--- Supplied records Enclosed Below ---

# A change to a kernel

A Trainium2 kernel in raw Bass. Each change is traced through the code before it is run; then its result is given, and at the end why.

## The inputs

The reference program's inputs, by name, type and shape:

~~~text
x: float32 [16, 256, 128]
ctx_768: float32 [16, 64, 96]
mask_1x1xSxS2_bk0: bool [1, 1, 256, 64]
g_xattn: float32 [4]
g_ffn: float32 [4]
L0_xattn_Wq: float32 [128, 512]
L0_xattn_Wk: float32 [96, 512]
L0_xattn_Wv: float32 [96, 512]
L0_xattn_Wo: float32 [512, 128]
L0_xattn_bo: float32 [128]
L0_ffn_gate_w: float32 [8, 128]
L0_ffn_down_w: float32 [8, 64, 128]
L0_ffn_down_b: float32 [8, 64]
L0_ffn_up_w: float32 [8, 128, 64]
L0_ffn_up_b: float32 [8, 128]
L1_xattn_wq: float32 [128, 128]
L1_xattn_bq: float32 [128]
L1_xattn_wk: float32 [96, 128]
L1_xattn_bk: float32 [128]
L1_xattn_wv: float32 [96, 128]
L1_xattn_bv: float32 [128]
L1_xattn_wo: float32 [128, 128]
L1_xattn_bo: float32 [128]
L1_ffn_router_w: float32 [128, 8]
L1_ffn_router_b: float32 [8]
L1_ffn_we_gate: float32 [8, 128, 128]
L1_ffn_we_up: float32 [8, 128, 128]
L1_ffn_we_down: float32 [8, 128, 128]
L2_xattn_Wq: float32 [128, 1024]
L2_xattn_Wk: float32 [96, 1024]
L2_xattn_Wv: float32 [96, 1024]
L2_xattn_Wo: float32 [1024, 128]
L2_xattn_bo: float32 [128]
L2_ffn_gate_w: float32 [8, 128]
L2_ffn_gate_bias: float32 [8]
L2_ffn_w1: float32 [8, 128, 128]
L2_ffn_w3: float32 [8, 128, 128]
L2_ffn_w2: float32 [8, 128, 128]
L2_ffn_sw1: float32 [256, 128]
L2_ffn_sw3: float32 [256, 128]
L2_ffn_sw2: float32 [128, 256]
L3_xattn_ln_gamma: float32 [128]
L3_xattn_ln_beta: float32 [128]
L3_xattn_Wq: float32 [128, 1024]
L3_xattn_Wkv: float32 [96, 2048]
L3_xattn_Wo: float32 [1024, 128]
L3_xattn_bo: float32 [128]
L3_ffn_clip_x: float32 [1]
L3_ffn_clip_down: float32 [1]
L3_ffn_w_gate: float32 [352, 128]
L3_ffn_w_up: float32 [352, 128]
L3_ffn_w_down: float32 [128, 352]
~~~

--- End of Enclosed Supplied records ---

** What to produce **
Looking at the data, how many lines hold the string "kernel"? Reply with the number alone.

** Task answer **
2